With the exception of the musk-ox, the caribou is the most northerly of all hoofed animals. This animal not only roams on the vast Arctic waste above Great Slave Lake, known as the Barren Grounds, but it also ranges over the west coast of Greenland, along the edge of the great ice cap and perhaps over the entire coast of Greenland. Wherever the naked ridges and valleys yield it food, the caribou may be found.
The caribou is a rather odd-looking creature. It is interesting to note that Nature has provided it with a body especially made to enable it to brave the terrors of a frigid climate. Its legs are thick and strong and its hoofs are expanded and flattened until they form very good snowshoes. Where a moose sinks in, a caribou is able to walk over snowfields and quaking marshes. The skin of the caribou is covered with a thick, closely matted coat of fine hair; through this grows the coarse hair of the rain-coat. This makes a very warm covering—in fact the warmest on any hoofed animal except the musk-ox. It is like a thick, felt mat.
The caribou is the American reindeer. It has antlers, long and branching. As a species they may be grouped under two heads—the Woodland caribou (Rangifer tarandus caribou) and the barren ground caribou (Rangifer tarandus articus). Each of these two groups may be sub-divided several times. However, it is difficult to distinguish these sub-species. The chief characteristics are minor differences in the antlers, but even here great difficulties are encountered. The antlers are subject to thousands of variations, and as a result no two pairs ever are found exactly alike. It has been said that if ten pairs of adult antlers of each of the so-called nine species were mixed in one heap, it would be almost impossible for even an expert to separate them all correctly into their proper groups.

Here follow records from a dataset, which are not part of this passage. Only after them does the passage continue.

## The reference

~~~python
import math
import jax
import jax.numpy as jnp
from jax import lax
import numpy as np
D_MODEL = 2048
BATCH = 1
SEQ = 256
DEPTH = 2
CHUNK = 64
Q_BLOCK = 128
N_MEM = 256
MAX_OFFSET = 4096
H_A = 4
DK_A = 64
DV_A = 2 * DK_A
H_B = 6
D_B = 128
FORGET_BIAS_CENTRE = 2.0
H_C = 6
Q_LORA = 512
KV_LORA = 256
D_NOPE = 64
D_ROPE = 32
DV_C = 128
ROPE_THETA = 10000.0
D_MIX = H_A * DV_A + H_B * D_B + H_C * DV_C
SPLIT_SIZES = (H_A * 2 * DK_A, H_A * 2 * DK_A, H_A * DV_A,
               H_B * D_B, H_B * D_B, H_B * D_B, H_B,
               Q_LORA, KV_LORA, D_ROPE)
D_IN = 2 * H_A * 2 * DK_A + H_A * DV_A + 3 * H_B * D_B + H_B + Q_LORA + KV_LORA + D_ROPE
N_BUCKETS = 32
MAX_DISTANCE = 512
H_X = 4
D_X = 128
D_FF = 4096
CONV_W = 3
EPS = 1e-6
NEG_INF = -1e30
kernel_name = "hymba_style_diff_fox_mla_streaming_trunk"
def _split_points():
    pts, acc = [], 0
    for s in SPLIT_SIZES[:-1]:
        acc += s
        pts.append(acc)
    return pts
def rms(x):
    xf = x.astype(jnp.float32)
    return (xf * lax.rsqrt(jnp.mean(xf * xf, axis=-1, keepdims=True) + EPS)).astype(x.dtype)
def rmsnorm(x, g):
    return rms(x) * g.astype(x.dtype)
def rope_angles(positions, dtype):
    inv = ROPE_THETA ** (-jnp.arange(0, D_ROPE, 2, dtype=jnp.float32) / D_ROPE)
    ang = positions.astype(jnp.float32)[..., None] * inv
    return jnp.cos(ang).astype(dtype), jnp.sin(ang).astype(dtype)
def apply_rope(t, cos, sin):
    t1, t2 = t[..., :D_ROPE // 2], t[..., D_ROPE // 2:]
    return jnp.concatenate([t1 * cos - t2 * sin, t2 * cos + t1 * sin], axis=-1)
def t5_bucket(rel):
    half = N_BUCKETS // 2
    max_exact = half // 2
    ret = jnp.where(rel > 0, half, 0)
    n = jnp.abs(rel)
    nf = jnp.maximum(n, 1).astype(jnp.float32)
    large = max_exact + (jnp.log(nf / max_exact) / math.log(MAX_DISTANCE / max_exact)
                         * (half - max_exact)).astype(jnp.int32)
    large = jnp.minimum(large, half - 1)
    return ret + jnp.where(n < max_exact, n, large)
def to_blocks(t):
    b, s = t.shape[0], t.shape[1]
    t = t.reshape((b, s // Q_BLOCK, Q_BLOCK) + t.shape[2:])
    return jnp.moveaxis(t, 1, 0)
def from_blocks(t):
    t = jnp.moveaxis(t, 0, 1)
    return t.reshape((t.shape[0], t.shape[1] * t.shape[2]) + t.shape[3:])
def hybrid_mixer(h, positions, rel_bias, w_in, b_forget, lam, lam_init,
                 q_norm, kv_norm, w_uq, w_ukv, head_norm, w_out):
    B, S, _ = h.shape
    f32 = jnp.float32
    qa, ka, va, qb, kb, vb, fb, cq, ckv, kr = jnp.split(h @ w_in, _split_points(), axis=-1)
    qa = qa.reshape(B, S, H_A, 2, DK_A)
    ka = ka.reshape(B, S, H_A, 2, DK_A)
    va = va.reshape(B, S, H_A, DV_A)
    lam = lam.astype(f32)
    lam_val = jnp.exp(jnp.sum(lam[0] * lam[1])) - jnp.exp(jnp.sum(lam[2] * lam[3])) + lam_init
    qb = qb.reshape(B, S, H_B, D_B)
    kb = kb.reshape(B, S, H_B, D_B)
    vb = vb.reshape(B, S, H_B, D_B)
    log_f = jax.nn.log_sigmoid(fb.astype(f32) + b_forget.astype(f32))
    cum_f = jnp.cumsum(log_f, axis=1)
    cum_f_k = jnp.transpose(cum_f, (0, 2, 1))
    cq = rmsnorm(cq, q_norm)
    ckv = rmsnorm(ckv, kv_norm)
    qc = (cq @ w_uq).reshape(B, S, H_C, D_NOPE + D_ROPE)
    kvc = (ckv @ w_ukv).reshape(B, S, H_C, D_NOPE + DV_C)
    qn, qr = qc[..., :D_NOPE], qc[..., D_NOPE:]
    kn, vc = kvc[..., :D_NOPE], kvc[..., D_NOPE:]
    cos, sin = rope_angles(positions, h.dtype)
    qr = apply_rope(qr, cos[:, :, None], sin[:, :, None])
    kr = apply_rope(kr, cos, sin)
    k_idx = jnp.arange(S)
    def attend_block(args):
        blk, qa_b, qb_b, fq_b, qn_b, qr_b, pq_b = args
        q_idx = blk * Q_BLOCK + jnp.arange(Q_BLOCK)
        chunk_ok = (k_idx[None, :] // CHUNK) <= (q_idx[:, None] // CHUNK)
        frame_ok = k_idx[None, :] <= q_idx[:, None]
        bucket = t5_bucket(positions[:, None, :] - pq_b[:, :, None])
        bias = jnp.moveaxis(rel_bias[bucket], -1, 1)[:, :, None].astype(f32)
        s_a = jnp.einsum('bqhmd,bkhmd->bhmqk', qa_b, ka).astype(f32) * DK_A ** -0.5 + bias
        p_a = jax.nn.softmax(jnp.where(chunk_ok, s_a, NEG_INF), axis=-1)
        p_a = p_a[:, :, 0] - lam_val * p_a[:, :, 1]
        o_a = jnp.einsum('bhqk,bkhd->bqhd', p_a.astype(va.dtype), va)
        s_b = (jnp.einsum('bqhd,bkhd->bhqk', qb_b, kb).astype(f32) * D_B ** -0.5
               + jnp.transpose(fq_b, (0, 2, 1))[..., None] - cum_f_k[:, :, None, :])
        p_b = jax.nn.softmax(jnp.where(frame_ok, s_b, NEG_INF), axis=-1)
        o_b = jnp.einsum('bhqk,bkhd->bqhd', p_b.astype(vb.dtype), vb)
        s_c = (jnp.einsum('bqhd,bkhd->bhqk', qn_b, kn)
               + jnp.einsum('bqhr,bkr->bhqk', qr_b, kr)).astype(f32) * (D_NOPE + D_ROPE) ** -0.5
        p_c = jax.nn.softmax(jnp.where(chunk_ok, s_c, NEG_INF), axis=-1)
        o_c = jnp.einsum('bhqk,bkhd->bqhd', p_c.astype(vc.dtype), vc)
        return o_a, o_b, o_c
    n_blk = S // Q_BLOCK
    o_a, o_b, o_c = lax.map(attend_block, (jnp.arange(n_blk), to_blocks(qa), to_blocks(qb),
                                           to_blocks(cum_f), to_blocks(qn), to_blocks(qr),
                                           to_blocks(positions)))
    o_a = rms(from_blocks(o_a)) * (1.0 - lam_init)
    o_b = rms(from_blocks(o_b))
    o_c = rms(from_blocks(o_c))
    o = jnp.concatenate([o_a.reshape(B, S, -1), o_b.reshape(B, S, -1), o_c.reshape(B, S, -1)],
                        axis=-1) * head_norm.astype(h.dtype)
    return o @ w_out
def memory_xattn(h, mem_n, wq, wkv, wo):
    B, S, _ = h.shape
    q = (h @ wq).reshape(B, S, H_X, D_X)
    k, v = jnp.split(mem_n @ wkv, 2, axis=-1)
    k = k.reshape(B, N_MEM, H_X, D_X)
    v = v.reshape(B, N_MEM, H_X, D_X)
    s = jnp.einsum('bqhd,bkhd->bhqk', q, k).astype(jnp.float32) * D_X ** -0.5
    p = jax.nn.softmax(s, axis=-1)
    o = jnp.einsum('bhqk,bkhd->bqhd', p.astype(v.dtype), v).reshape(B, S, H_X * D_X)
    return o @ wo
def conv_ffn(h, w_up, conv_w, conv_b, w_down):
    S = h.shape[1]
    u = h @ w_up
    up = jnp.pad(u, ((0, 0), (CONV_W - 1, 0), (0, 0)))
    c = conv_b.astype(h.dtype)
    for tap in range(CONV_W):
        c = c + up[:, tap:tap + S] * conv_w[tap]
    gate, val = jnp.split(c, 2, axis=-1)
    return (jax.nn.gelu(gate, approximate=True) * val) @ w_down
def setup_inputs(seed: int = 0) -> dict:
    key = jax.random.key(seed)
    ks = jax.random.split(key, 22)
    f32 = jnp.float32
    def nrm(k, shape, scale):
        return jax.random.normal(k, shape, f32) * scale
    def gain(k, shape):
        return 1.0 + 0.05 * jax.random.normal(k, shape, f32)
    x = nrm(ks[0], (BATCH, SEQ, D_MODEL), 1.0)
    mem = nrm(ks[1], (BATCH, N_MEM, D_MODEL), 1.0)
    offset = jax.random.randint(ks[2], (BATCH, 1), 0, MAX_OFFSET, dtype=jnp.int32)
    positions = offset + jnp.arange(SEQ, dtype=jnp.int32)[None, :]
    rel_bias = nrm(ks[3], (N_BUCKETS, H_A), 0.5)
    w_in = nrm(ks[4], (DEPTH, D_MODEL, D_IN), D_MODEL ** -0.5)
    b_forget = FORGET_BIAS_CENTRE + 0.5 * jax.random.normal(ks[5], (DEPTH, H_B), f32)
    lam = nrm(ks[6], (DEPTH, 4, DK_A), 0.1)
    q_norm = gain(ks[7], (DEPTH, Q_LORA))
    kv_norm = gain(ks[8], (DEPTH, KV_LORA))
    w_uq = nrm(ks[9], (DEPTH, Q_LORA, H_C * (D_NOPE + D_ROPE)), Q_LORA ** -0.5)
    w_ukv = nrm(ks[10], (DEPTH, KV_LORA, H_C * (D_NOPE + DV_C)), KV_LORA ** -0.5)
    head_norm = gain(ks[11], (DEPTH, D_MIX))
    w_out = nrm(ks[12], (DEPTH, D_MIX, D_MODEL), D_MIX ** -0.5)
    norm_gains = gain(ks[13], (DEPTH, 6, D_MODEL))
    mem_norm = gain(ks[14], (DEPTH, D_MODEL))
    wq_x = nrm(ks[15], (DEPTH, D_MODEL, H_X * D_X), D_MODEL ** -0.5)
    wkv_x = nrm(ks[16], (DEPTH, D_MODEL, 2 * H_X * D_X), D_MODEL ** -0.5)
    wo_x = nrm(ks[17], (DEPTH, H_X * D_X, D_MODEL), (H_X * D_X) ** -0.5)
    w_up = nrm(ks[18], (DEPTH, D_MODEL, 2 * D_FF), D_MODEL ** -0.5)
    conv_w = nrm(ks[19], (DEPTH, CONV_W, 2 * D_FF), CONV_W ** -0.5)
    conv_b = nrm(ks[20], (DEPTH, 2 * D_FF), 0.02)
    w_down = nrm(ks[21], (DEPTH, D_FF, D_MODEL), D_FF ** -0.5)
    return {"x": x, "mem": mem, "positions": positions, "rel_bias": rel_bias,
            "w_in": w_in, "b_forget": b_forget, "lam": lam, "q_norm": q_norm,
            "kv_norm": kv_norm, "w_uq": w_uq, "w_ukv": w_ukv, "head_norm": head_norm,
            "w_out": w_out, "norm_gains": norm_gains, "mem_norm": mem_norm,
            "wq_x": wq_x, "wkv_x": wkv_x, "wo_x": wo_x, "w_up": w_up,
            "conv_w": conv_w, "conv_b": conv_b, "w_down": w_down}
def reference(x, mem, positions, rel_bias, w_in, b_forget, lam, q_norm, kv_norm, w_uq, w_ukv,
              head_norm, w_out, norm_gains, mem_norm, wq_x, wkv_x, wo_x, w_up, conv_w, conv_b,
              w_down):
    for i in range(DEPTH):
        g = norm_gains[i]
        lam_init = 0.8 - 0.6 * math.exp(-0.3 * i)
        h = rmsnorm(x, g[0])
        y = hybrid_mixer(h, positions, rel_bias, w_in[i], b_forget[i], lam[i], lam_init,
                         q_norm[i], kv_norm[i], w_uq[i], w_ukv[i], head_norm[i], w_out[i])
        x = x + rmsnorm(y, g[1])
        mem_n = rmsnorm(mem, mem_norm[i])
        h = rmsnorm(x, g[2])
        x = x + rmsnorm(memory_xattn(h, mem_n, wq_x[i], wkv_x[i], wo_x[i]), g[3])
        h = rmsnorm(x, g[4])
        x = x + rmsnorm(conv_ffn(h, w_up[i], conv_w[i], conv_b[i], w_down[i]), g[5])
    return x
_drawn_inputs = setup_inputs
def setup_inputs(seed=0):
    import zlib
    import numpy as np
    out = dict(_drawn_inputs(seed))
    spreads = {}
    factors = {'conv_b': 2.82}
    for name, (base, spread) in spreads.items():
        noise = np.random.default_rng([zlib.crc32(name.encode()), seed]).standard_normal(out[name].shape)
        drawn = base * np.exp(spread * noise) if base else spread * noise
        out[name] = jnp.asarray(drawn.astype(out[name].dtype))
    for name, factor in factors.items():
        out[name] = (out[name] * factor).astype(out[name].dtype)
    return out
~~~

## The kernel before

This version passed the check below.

Of the two great groups, the Woodland caribou roams through the pine and spruce forests and also the prairies of Newfoundland, Nova Scotia, New Brunswick, Northern Maine, Quebec, Ontario and Manitoba. It is a large animal with strength enough to vanquish the strongest man in about one minute. Its shoulders are sharp and high, and its head is held low and thrust straight forward. The Woodland caribou of Maine has a body color of bluish brown and gray. In October, however, its new coat is of the color known as seal brown. Its antlers are short and have more than thirty points. As a whole the antlers have the appearance of a tree-top.
The barren ground caribou is extremely like the average reindeer of Siberia and Lapland. It is a rather small animal with immense antlers. The center of their abundance to-day is midway between the eastern end of Great Slave Lake and the southeastern extremity of Great Bear Lake.
The natural food of the caribou is moss and lichens. In captivity very few survive many months without a regular diet of moss. Full grown Woodland caribou consume about seven pounds of it daily.
It is only necessary to watch a caribou walking to see in this animal the true born traveler. This is one of the most peculiar characteristics of the species. At stated periods in the spring and autumn they assemble in immense herds and migrate with the compactness and definiteness of purpose of an army of cavalry on the march. This is most noticeable on the Canadian Barren Grounds. The herd moves northward in spring and in the early winter moves southward. Several of these monster migrations have been witnessed.